6. Loading pressure: There are two general rules to describe the effect of loading pressure on the burning behavior of a pyrotechnic composition. If the pyrotechnic reaction, in the postignition phase, is propagated via hot gases, then too high of a loading pressure will retard the passage of these hot gases down the column of composition. A lower rate, in units of grams of composition reacting per second, will be observed at high loading pressures. (Note: One must be cautious in interpreting burn rate data, because an increase in loading pressure usually leads to an increase in the density of the composition. What may appear to be a slower rate, expressed in units of millimeters/second, may actually be a faster rate in terms of grams/second. ) If the propagation of the pyrotechnic reaction is a solid- solid or solid - liquid phenomenon, without the significant involvement of gas-phase components, then an increase in loading pressure should lead to an increase in burn rate (in grams per second). An example of this possibility is given in Table 6.

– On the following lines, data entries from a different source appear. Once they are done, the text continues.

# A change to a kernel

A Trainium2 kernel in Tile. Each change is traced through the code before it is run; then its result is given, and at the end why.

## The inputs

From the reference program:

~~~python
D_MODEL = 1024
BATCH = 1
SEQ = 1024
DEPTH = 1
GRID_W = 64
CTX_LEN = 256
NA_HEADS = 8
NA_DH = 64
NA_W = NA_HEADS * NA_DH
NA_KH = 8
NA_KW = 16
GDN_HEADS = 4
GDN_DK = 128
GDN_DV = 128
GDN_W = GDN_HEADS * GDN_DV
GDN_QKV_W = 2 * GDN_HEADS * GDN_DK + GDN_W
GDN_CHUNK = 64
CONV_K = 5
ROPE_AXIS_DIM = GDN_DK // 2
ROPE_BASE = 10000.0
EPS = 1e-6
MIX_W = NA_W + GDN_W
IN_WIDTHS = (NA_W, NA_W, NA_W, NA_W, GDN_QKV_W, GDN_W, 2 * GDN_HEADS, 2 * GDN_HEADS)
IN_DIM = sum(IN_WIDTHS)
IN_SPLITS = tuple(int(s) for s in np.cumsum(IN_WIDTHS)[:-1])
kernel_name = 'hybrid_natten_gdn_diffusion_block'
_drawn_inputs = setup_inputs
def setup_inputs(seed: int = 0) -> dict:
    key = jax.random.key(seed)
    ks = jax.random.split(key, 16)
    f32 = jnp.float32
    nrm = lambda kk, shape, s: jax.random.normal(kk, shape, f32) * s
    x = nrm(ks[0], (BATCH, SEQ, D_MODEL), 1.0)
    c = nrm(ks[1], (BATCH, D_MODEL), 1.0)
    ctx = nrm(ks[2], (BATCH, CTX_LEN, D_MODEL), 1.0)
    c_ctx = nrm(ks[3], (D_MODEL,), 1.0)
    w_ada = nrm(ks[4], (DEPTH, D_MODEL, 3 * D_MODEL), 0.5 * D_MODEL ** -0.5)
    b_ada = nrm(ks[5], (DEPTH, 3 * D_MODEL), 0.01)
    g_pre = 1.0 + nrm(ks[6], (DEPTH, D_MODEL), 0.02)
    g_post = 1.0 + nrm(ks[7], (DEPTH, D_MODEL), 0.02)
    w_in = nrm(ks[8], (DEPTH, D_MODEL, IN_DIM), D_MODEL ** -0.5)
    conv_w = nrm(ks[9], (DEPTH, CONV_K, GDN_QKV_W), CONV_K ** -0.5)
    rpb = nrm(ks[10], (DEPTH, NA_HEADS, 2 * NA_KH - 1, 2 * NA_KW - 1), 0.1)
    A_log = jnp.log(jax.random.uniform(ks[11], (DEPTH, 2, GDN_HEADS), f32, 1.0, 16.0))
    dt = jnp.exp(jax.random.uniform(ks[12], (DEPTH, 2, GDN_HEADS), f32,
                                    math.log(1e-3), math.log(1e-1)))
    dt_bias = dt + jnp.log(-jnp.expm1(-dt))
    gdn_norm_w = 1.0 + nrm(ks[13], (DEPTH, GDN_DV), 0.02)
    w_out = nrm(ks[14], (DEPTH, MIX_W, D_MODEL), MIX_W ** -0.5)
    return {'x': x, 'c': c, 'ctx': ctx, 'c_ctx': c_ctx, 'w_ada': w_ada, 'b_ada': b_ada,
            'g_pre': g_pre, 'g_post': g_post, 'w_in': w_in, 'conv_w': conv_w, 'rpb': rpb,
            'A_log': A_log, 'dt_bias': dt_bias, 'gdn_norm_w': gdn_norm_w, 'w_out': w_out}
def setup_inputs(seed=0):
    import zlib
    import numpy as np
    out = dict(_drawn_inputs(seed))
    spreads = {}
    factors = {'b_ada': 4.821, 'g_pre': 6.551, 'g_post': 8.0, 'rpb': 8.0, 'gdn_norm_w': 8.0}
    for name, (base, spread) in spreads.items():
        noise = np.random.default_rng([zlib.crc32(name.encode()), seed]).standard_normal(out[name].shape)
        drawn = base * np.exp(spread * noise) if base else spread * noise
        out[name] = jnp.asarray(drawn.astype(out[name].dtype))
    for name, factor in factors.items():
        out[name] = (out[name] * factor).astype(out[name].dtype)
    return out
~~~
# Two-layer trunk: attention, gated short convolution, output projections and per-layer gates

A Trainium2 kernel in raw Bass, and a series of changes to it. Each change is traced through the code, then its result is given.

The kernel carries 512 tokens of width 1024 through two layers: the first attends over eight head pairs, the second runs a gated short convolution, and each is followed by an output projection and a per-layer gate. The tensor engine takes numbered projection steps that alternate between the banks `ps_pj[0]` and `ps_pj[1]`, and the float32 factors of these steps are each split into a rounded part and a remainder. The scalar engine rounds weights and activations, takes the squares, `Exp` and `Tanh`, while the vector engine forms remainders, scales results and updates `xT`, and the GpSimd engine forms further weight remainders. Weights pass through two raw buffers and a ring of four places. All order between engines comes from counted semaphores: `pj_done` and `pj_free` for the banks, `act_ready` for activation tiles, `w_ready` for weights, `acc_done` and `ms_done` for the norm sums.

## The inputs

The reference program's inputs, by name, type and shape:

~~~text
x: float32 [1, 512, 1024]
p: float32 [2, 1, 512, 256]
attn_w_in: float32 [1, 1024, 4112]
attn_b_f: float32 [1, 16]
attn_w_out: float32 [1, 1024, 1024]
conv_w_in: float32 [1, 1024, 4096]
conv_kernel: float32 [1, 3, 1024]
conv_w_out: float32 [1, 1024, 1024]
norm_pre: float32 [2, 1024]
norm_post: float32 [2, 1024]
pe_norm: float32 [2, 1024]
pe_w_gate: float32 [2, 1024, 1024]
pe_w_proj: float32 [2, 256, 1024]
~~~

TABLE 6. Effect of Loading Pressure on the Burning Rate of a Delay Mixture
7. Degree o f confinement : The variation in the burning behavior of black powder was discussed as a function of the degree of confinement. Increased confinement leads to accelerated burning. Shimizu reports a burning rate in air of .03-.05 meters/second for black powder paste impregnated in twine. The same material, enclosed in a paper tube of one cm inside diameter, had a burning rate of 4.6-16.7 meters /second - over 100 times faster! This behavior is typical of loose powders, and points out the potential danger of confining mixtures that burn quite sluggishly in the open air. This effect is particularly important when consideration is given to the storage of pyrotechnic compositions. Containers and storage facilities should be designed to instantly vent in the case of pressure buildup. Such venting can quite effectively prevent many fires from progressing to explosions.
Two factors contribute to the effect of confinement on burning rate. An increase in temperature produces an exponential increase in rate of a chemical reaction. In a confined high-energy system, the temperature of the reactants can rise dramatically upon ignition, as heat is not effectively lost to the surroundings. A sharp rise in reaction rate occurs, liberating more heat, raising the temperature further, accelerating the reaction until an explosion occurs or the reactants are consumed. The minimum quantity of material needed to produce an explosion, under a specified set of conditions, is referred to as the critical mass. Also, in a confined system, the hot gases that are produced can build up substantial pressure, driving the gases into the high-energy mixture and causing a rate acceleration.
Burning behavior can therefore be summarized in two words: homogeneity and confinement. An increase in either should lead to an increase in burning rate for most high-energy mixtures. Note, however, that "gasless" compositions do not show the dramatic confinement effects found for "gassy" compositions.